━━━━━ EXERCISE INPUT
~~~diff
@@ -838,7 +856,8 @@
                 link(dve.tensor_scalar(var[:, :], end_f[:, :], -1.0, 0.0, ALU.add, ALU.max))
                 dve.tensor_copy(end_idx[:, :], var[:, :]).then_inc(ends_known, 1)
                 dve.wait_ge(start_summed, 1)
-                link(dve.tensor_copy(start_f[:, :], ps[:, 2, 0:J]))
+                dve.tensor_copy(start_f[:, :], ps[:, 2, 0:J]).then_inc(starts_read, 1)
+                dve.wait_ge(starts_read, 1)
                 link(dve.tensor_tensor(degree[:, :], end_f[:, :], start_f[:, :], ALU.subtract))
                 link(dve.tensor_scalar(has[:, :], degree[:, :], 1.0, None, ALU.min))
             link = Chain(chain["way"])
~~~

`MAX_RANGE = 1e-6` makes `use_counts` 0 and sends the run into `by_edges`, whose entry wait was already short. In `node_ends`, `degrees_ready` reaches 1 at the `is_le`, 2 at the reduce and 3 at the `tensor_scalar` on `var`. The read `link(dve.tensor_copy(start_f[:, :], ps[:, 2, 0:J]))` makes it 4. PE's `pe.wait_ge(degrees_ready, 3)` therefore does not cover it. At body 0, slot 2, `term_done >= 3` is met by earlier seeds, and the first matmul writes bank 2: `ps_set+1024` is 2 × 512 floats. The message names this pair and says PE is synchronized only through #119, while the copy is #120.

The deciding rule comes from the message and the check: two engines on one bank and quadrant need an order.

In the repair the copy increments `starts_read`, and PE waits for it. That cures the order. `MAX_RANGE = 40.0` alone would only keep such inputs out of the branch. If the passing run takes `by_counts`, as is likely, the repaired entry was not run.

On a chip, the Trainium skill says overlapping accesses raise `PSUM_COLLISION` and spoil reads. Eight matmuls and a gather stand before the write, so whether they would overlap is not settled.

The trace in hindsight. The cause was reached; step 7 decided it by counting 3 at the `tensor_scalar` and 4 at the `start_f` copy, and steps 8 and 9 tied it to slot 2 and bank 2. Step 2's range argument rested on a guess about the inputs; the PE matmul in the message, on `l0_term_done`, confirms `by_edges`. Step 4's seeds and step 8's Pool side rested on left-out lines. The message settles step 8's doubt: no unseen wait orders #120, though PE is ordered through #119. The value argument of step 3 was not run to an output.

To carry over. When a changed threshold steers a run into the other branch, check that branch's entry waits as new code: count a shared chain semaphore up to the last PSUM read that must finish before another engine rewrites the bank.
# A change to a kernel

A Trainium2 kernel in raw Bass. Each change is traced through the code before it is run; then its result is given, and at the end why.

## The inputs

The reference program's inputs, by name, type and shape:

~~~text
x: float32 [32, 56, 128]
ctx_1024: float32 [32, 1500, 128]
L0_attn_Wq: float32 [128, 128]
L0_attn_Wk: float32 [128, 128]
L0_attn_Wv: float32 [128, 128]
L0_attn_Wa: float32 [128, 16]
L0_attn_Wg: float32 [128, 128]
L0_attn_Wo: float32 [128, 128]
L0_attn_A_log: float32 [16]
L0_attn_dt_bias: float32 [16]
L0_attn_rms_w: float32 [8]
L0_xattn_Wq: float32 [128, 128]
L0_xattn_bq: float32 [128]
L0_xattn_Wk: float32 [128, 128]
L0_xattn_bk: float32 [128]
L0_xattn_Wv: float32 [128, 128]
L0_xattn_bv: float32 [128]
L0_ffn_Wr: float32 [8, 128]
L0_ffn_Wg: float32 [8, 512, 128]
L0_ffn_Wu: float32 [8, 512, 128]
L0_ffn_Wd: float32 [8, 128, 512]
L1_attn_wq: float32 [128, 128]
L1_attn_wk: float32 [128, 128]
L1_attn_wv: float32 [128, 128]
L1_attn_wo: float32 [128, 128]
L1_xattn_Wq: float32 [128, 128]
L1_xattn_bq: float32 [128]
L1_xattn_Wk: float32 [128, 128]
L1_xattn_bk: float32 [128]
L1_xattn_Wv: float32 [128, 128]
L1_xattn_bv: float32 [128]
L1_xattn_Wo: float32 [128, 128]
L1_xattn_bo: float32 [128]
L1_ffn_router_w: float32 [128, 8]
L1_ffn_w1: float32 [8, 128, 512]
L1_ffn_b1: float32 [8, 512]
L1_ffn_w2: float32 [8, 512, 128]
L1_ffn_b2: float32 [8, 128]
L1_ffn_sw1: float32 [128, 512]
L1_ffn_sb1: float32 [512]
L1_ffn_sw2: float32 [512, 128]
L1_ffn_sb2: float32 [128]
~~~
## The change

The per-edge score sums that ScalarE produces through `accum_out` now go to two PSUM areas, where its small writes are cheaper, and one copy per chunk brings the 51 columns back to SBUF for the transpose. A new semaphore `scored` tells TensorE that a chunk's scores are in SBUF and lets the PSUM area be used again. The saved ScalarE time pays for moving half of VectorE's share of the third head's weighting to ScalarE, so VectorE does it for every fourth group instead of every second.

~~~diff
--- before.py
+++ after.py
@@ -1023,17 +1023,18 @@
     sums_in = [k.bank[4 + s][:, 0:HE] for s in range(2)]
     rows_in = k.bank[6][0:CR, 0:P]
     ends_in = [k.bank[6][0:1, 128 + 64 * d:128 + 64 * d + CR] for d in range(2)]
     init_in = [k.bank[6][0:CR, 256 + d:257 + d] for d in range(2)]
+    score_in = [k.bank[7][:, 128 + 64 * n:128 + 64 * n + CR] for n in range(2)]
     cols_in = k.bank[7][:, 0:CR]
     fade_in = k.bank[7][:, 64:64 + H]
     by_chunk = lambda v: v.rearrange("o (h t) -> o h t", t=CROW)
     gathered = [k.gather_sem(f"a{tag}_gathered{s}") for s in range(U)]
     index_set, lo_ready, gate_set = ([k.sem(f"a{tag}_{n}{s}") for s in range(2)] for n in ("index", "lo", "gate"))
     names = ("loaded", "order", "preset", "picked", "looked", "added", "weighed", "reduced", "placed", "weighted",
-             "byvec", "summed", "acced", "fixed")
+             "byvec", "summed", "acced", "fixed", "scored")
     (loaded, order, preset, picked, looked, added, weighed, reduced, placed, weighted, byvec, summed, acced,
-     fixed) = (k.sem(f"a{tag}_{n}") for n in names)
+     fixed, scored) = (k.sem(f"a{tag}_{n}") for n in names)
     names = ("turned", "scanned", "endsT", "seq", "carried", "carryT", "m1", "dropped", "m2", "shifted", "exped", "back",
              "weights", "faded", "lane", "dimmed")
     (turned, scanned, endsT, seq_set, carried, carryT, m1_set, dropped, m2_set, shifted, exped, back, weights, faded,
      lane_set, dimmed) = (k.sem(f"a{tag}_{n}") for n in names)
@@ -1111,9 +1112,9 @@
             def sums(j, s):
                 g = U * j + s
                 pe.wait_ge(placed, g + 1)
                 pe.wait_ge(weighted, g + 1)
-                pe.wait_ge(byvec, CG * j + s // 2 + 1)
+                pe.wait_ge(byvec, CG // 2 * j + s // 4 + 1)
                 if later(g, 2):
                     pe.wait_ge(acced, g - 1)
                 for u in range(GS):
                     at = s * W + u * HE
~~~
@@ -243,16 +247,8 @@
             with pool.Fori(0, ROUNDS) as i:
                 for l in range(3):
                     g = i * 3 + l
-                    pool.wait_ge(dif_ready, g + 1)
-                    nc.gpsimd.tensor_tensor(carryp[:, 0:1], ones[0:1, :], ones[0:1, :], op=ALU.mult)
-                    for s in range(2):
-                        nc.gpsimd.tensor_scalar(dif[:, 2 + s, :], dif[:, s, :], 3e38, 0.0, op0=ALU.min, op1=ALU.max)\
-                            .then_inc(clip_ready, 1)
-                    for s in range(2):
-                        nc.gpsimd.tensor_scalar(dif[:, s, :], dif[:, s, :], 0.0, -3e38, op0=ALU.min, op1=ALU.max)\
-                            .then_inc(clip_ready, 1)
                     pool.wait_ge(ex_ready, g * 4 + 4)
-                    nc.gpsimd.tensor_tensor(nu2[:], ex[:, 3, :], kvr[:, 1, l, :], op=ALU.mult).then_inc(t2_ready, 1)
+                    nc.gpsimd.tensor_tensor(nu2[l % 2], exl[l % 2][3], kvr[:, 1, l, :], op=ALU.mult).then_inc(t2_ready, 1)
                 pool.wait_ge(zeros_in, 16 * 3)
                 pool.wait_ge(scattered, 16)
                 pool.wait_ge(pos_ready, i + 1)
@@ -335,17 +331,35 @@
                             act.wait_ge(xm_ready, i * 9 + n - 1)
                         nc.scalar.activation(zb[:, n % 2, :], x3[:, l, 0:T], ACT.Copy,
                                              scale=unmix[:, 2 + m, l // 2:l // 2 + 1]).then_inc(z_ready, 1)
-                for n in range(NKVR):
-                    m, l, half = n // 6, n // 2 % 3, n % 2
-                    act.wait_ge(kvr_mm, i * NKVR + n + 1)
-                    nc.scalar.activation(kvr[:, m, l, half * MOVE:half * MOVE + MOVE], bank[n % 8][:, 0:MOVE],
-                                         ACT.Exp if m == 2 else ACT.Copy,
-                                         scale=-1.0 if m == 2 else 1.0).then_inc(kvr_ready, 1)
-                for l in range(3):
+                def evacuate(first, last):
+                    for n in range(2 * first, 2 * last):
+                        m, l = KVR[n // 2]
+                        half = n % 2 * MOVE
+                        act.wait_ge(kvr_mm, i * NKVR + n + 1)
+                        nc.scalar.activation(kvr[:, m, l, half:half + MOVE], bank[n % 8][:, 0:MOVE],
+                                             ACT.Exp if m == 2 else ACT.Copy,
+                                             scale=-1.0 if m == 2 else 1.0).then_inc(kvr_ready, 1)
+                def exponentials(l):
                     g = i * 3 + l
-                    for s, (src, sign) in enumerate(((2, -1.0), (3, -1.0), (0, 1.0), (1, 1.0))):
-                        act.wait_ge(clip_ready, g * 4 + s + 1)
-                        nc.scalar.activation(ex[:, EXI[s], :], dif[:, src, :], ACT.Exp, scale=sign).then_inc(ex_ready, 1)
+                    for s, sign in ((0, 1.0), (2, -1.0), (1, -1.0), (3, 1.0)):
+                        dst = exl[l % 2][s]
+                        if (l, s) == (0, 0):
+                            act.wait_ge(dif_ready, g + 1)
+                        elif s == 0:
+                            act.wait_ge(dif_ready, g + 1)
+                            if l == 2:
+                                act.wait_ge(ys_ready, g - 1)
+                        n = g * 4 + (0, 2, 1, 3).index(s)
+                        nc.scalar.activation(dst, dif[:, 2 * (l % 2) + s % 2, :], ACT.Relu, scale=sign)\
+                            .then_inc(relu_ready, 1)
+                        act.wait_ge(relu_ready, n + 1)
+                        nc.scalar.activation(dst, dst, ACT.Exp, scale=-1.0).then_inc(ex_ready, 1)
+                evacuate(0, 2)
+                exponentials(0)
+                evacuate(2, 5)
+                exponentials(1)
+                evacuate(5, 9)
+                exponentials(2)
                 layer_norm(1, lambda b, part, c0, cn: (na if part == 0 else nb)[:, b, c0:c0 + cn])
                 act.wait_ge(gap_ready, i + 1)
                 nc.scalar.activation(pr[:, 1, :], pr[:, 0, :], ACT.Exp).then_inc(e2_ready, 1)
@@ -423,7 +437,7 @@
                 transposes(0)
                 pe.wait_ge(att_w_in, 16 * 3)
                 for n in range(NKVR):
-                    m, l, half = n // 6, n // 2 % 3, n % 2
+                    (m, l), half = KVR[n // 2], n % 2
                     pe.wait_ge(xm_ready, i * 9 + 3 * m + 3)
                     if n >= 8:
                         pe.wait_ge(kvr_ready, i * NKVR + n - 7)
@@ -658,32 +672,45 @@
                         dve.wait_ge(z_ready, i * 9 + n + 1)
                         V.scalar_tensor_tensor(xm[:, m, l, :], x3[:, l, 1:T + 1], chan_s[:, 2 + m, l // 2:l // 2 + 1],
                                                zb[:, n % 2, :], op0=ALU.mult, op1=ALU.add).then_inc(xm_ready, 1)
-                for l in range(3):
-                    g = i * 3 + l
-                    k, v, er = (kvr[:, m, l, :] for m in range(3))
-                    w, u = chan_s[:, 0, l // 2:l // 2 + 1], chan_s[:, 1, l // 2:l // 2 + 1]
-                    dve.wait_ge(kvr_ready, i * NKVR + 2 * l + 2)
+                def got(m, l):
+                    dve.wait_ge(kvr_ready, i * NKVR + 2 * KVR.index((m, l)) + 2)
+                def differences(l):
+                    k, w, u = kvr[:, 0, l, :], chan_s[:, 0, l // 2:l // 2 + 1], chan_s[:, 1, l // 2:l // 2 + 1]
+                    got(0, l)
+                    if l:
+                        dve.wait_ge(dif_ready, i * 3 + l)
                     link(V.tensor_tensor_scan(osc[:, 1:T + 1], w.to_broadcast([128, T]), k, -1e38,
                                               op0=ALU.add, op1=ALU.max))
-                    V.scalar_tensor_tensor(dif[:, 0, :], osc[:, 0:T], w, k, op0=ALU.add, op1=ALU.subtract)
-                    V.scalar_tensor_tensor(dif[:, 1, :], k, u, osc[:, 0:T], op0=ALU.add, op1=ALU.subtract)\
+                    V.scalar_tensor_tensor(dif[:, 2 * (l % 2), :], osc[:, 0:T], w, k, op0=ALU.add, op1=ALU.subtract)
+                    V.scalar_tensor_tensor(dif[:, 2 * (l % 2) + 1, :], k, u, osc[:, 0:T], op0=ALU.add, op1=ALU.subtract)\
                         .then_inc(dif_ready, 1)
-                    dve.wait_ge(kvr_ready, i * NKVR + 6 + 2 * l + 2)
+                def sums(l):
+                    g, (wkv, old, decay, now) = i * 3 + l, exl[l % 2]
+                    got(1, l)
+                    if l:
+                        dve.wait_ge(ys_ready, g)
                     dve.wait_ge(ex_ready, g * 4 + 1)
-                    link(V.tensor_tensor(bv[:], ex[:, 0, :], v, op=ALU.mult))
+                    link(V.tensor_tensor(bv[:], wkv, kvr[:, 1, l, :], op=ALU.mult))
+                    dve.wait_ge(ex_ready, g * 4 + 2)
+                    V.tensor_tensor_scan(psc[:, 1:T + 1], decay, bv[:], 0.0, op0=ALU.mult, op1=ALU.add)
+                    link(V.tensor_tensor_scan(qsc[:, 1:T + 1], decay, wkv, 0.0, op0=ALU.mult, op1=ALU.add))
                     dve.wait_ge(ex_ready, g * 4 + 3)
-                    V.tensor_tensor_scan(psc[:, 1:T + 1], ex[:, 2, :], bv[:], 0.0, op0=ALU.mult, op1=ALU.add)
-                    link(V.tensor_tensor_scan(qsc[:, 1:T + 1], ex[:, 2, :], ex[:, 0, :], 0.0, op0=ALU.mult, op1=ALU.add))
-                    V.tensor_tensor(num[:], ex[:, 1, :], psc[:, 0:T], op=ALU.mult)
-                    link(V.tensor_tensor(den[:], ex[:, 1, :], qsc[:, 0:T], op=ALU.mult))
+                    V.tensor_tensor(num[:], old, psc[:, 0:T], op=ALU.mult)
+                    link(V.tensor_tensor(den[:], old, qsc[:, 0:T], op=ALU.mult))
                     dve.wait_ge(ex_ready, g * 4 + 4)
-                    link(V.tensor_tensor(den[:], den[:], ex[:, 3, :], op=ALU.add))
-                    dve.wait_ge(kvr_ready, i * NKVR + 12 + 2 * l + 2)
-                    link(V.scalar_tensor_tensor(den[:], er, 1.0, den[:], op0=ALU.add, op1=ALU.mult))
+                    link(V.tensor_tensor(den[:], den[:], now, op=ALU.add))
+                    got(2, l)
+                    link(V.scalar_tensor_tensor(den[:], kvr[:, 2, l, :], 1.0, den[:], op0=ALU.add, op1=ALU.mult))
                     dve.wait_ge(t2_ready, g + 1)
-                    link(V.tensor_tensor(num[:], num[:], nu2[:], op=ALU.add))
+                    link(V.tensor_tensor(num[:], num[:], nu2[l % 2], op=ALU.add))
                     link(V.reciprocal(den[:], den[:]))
━━━━━━━━━━
§ TASK
Among the entries above, find the line with "The deciding rule" and the line with "On a chip, the"; give again exactly these two lines and all lines between them.

§ THE ANSWER
The deciding rule comes from the message and the check: two engines on one bank and quadrant need an order.

In the repair the copy increments `starts_read`, and PE waits for it. That cures the order. `MAX_RANGE = 40.0` alone would only keep such inputs out of the branch. If the passing run takes `by_counts`, as is likely, the repaired entry was not run.

On a chip, the Trainium skill says overlapping accesses raise `PSUM_COLLISION` and spoil reads. Eight matmuls and a gather stand before the write, so whether they would overlap is not settled.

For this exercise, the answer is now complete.